Much of my writing on slavery during the past third-of-a-century was made possible by the assistance of further generous research grants to Yale University from the National Endowment of the Humanities, beginning in 1980. While the grants were primarily intended for
The Problem of Slavery in the Age of Emancipation,
the invaluable research also made it possible to treat British West Indian emancipation and related subjects in much greater depth in
Slavery and Human Progress.
Since I had agreed to teach and hold the first chair in American Civilization at the École des Hautes Études en Sciences Sociales in Paris for the academic year 1980–81, I was fortunate as the project director in having Loueva F. Pflueger, an administrative assistant in the Yale Department of History, oversee the budget and work with Joan Binder, a full-time associate in research who managed the project in the United States while I was abroad. Ms. Pflueger and Ms. Binder also worked with Dr. Fiona E. Spiers, my full-time, highly experienced researcher in Britain. I could not be more
grateful to Joan Binder and Fiona Spiers for the outstanding work they did in gathering, sorting, and organizing a vast collection of largely primary source materials. While I was in Paris, Ms. Binder also did research on her own from Boston to Washington and supervised the work of quite a few student researchers, including Amy Dru Stanley and Donna Dennis. Dr. Spiers, whom I visited many times from Paris when I did research in Britain, examined primary sources in Dublin, London, Glasgow, Oxford, Cambridge, Manchester, Leeds, Hull, and Durham. When I returned to Yale to teach in the academic year 1981–82, Joan Binder presented me with enormous well-organized files of source material.

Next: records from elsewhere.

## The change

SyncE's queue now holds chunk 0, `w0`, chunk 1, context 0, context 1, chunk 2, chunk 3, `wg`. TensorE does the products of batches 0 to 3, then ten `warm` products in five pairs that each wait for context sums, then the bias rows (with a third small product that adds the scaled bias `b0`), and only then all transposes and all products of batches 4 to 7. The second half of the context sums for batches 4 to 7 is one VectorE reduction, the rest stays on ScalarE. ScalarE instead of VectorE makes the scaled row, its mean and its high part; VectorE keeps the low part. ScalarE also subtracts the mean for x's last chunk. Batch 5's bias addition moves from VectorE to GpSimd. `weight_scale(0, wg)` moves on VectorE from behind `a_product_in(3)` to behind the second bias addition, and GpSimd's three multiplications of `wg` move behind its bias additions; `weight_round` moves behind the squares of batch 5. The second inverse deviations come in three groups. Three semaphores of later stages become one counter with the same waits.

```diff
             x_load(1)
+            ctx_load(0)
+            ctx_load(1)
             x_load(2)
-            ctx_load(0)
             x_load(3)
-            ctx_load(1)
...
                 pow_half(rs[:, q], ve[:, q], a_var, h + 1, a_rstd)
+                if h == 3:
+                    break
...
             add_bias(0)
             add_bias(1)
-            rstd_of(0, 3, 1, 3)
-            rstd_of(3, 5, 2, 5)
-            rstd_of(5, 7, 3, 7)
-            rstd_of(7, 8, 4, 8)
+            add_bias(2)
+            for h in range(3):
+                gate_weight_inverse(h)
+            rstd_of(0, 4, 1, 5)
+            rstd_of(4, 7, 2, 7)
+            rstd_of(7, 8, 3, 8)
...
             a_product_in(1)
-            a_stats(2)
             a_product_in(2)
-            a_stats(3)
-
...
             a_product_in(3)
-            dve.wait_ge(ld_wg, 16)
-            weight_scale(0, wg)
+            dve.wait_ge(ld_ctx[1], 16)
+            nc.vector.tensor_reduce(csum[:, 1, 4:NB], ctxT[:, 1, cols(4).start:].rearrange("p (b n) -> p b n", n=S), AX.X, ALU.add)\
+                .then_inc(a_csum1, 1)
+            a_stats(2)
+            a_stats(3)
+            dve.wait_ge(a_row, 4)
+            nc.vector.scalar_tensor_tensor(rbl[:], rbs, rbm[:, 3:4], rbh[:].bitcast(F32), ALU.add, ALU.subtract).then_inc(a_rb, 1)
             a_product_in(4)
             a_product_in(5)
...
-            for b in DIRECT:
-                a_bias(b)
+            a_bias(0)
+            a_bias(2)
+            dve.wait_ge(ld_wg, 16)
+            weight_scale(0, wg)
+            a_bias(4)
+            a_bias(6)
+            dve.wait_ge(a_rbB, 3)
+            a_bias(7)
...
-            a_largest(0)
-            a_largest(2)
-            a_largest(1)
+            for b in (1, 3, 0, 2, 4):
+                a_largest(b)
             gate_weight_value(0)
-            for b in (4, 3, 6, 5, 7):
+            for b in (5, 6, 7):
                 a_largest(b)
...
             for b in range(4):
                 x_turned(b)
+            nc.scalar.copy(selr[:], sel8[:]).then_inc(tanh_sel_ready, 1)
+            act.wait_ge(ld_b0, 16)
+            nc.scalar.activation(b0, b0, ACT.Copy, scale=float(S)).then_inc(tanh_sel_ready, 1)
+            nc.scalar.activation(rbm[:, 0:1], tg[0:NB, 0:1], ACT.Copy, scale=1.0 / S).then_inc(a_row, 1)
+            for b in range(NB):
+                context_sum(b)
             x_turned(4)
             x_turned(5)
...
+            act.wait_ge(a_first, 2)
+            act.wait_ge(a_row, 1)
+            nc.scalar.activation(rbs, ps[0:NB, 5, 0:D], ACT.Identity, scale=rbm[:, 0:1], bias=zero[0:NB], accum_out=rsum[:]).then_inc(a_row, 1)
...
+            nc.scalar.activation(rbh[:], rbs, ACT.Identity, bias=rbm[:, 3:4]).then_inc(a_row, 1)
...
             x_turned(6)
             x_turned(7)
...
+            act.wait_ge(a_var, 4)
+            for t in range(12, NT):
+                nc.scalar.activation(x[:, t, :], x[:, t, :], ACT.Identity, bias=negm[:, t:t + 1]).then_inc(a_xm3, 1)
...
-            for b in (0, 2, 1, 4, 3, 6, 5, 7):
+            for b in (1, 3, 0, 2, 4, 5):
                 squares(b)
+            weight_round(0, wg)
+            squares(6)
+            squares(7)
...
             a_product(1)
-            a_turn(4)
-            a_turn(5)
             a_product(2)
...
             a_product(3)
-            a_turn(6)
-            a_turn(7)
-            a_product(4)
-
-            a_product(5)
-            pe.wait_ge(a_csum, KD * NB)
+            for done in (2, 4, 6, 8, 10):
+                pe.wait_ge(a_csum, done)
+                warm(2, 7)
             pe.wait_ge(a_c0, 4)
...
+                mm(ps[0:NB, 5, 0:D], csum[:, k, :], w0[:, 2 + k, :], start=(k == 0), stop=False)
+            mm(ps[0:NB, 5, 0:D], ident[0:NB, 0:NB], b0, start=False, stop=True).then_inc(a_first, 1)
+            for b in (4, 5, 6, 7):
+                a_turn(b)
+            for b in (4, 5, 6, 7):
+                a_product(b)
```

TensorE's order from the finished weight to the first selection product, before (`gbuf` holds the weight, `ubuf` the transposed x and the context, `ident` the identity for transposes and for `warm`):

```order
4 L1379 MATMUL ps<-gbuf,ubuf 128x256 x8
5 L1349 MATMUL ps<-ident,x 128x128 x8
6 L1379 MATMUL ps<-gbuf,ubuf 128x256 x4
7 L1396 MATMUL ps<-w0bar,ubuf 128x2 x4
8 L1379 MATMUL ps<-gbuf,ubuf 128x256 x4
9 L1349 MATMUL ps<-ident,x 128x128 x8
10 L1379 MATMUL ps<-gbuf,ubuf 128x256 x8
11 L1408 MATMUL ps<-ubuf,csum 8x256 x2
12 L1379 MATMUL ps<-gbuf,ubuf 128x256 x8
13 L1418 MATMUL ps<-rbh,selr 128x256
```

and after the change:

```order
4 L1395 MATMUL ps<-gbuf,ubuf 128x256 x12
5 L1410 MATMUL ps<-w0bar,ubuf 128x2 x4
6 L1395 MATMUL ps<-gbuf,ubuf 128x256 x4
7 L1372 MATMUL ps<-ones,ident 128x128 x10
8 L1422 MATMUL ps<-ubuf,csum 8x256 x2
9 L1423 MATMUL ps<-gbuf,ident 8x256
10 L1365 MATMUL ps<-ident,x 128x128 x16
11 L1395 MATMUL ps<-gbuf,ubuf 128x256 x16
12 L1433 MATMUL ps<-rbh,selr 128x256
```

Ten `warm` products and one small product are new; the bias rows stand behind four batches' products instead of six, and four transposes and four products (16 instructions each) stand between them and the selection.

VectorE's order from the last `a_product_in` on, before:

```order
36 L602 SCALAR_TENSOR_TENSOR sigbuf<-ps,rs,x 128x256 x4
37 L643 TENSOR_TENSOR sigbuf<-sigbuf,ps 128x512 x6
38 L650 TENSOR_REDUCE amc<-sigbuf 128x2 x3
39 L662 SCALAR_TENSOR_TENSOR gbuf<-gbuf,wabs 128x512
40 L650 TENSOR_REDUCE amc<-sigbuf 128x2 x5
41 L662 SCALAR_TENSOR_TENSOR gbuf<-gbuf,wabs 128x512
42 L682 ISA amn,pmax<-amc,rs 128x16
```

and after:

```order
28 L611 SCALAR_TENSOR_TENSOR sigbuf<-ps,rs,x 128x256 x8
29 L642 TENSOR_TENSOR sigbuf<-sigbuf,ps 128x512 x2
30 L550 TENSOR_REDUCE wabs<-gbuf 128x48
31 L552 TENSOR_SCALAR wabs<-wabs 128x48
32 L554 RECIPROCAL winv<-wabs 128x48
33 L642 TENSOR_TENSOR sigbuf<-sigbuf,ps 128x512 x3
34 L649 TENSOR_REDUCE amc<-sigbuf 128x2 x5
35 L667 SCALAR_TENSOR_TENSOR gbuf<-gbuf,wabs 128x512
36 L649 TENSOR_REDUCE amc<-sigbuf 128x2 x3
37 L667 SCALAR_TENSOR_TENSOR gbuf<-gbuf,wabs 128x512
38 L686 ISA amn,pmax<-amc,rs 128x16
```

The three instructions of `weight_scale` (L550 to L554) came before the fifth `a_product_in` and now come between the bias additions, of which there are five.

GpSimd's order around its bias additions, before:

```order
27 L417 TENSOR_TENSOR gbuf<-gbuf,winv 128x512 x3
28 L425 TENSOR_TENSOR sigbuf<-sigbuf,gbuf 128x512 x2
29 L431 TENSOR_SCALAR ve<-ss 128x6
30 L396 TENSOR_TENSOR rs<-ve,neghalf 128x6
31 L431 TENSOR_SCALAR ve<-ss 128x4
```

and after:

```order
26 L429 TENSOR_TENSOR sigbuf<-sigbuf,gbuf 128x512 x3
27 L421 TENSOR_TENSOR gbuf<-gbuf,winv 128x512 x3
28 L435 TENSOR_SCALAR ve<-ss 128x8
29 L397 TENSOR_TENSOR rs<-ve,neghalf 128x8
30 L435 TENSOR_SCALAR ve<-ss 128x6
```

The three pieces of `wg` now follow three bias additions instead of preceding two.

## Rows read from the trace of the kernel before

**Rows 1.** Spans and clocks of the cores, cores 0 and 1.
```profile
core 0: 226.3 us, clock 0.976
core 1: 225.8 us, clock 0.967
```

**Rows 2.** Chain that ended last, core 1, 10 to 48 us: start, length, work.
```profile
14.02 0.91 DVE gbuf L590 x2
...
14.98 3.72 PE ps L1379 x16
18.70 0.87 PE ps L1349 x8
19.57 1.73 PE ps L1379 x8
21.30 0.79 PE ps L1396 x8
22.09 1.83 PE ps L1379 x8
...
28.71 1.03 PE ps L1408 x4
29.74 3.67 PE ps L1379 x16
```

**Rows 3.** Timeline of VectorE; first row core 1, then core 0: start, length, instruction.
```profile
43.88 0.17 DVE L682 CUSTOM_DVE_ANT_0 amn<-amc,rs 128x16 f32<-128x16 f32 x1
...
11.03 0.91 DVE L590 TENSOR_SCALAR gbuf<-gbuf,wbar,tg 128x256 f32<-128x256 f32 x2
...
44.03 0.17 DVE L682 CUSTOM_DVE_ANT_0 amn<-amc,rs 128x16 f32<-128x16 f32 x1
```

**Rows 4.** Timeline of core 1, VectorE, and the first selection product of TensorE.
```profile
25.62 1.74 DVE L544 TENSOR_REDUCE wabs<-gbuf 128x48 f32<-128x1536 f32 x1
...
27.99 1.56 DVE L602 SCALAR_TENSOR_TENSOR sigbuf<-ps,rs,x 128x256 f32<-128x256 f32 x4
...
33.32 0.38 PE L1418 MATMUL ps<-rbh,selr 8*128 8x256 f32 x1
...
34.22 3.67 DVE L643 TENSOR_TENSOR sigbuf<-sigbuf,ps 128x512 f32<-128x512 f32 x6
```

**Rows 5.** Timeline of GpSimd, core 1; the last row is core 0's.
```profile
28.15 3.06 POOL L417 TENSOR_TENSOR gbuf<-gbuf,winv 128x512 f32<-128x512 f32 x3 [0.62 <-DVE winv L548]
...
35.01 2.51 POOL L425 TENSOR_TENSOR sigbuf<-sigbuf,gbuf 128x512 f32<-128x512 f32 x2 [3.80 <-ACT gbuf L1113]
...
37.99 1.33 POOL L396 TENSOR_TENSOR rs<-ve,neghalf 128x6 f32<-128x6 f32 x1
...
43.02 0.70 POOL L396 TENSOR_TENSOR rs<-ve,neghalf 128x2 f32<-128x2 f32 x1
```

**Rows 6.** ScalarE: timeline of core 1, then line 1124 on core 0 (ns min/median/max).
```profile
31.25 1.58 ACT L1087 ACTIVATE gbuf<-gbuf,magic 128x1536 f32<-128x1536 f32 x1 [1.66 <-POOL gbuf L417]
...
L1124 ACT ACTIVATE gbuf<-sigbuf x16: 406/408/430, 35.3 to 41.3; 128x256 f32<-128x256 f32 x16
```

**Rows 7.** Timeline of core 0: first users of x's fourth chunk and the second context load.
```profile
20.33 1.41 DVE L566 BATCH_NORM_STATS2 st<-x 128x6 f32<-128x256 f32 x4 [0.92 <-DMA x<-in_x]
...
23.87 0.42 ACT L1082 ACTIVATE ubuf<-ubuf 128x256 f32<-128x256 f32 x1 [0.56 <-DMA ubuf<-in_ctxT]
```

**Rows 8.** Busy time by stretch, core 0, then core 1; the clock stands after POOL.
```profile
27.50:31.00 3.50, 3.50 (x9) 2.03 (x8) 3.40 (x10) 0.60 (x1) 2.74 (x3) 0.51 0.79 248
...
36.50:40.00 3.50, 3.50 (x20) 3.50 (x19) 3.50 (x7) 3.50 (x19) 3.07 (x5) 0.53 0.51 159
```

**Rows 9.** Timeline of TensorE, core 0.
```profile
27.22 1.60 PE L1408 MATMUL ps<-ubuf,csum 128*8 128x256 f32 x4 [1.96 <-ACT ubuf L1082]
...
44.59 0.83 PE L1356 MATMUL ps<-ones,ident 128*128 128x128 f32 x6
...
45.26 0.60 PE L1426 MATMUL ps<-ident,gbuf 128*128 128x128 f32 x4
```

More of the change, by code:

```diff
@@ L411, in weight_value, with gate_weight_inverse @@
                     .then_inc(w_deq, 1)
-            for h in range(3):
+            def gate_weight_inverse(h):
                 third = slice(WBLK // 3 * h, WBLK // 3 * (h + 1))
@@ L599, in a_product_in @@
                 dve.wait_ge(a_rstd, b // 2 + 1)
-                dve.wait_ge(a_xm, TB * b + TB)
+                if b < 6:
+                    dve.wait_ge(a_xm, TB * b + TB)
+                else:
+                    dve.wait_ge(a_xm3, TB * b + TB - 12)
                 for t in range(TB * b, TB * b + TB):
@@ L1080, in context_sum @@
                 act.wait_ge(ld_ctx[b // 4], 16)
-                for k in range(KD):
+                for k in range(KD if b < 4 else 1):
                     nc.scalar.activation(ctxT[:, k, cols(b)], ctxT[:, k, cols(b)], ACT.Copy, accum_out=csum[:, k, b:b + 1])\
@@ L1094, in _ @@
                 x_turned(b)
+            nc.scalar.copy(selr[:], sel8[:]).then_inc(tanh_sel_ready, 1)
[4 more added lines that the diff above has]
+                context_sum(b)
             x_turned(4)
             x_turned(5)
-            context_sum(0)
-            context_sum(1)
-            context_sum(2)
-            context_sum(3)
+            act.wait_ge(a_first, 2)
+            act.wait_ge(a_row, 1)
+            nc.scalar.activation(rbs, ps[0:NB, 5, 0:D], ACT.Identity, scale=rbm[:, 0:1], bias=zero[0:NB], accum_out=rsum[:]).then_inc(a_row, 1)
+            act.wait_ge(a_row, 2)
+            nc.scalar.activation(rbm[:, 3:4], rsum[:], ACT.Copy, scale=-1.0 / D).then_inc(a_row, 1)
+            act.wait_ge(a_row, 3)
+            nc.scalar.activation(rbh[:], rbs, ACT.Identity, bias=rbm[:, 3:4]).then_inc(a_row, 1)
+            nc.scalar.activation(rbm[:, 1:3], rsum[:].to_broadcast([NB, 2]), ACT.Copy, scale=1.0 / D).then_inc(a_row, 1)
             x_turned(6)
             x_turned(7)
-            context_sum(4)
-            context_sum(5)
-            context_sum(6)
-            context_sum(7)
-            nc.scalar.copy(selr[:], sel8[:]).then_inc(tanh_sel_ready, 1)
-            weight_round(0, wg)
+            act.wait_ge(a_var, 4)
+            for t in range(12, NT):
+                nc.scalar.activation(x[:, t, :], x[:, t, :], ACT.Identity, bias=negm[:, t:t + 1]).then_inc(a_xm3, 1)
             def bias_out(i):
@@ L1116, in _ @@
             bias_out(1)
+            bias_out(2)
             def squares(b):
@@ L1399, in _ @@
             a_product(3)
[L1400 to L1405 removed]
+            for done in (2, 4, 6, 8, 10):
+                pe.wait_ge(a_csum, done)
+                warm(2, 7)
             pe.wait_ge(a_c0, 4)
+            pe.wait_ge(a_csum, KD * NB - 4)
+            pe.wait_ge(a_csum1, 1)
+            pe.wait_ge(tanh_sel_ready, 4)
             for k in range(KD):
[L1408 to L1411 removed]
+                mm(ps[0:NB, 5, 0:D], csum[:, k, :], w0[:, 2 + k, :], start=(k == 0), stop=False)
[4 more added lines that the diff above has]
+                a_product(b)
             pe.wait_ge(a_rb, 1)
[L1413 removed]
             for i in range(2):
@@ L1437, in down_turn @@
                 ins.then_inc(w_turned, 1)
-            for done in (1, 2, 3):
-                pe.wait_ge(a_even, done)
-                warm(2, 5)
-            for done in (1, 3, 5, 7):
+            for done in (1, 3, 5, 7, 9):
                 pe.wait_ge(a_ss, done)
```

There was increasingly a strong interconnection between this research, my writing, and my teaching. In both lecture courses and high-level new seminars, I distributed hundreds of pages of Xeroxed primary sources—often material that placed slavery within a broad context of antebellum American culture. Above all, I learned a great deal from seminar discussions and student papers, and was very pleased by the way many of my NEH-grant student researchers received personal intellectual benefits by basing some of their own papers on this same research. Unfortunately, given the passage of time I apologize that I cannot begin to thank by name everyone who contributed, including the students whom Joan Binder was able to recruit.
It is crucial to understand that most of this book was written
after
the publication in 2006 of
Inhuman Bondage: The Rise and Fall of Slavery in the New World.
The path that led to
Inhuman Bondage
was related to my new and long professional relationship, beginning in 1994, with the philanthropists Richard Gilder and Lewis E. Lehrman. My founding of Yale’s Gilder Lehrman Center for the Study of Slavery, Resistance, and Abolition, and the annual summer courses I taught for New York City high school teachers, sponsored by the Gilder Lehrman Institute of American History, helped me create a new lecture course at Yale on the origins and significance of New World slavery. My work at the center, the summer courses, and the new Yale lecture course then led to my book
Inhuman Bondage.
There is much in the acknowledgments of
Inhuman Bondage,
as in
Slavery and Human Progress,
which also applies to
The Problem of Slavery in the Age of Emancipation.
Here I will only mention the international libraries listed in
Slavery and Human Progress.
And once again I express my eternal gratitude to Stanley L. Engerman, probably the world’s leading expert on comparative slavery, who carefully read all three of my books in manuscript, including this one, and penned in invaluable corrections and suggestions.